Transport for London gets bailout after mayor warns it is about to run out of cash: Sources

Commuters travel during the evening 'rush hour', on TfL underground trains, in central London, May 14, 2020. PHOTO: AFP

LONDON (BLOOMBERG) - London's transit system will get a £1.6 billion (S$2.7 billion) bailout to plug a shortfall in revenue caused by the coronavirus lockdown, according to two officials with knowledge of the matter.

The package comprises a £1.1 billion grant and a £500 million loan, the people said, asking not to be identified as the details are private. One of them said the bailout came with attached conditions.

The aid comes after Mayor of London Sadiq Khan earlier warned that Transport for London, which operates the transit system, could run out of cash by the end of Thursday (May 14).

TfL gets about half its funding from fares, but subway trips have plummeted since the country went into lockdown and bus journeys are temporarily free. A congestion charge levied on vehicles in the city center and a toll on cars and vans that emit high levels of pollution were also suspended, hitting income further.

The transport manager will have to get the subway and the capital's buses back to 100 per cent service as soon as possible as one of the conditions of the package, according to one of the officials. Other conditions include government officials having the right to attend TfL board meetings, a review into the authority's financial position, regular reporting of staff absenteeism and government advertising about the pandemic on the subway.

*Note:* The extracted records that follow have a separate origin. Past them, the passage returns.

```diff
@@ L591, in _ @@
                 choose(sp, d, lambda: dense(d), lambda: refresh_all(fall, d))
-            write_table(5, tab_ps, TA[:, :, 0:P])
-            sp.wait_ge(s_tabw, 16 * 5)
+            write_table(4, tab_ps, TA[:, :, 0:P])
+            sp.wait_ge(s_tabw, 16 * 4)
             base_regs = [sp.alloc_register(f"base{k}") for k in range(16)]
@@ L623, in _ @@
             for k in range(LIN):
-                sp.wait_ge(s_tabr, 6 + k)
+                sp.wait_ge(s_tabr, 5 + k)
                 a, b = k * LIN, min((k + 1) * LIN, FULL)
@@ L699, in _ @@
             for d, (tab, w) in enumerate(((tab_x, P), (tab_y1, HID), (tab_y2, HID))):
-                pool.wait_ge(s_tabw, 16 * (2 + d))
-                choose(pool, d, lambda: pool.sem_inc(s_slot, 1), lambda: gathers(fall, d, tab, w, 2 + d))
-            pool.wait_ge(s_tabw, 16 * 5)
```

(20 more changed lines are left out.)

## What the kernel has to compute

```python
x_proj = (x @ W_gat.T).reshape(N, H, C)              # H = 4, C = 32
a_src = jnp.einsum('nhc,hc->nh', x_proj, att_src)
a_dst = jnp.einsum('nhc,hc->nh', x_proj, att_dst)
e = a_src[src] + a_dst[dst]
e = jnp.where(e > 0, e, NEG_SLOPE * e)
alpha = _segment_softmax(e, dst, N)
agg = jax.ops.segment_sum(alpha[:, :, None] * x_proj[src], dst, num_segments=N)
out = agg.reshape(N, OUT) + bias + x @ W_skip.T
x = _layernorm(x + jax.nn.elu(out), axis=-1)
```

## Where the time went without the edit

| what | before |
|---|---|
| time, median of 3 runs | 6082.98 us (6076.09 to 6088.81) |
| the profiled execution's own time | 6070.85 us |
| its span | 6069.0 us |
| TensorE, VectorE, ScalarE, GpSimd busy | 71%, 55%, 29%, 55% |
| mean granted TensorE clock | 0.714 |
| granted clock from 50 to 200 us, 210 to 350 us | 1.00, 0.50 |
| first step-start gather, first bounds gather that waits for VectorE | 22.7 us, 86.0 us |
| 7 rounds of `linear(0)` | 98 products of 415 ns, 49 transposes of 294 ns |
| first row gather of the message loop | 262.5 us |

Speaking to LBC Radio on Thursday, Khan said TfL's £2.1 billion cash reserve is now running out.

He warned services would have to be reduced if the government didn't provide money to help.

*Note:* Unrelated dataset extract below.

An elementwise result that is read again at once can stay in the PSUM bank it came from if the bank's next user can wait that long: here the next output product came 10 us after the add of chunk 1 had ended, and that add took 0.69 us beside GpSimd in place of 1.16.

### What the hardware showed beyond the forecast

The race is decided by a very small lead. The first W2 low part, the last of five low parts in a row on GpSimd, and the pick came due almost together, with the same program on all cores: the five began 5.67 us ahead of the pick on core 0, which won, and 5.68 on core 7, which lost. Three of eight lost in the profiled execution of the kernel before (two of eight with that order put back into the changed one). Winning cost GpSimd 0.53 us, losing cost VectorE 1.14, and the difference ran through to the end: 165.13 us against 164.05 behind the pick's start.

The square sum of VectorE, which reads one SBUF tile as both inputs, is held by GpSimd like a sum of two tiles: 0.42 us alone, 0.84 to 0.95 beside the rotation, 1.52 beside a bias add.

"Being blunt, today is the last day," he said.


At a press conference on Thursday, Transport Secretary Grant Shapps had a warning for Khan, who hasn't raised most transit prices for several years.

It's important "that we don't end up in a situation where people from outside the capital are unfairly carrying the burden," he said.

"If you have consistent fare freezes, it means that more money isn't going into the system. And you can't then have an unfair settlement, where other British taxpayers are effectively bailing out the system, albeit that the system in this case is in trouble because, clearly, of coronavirus."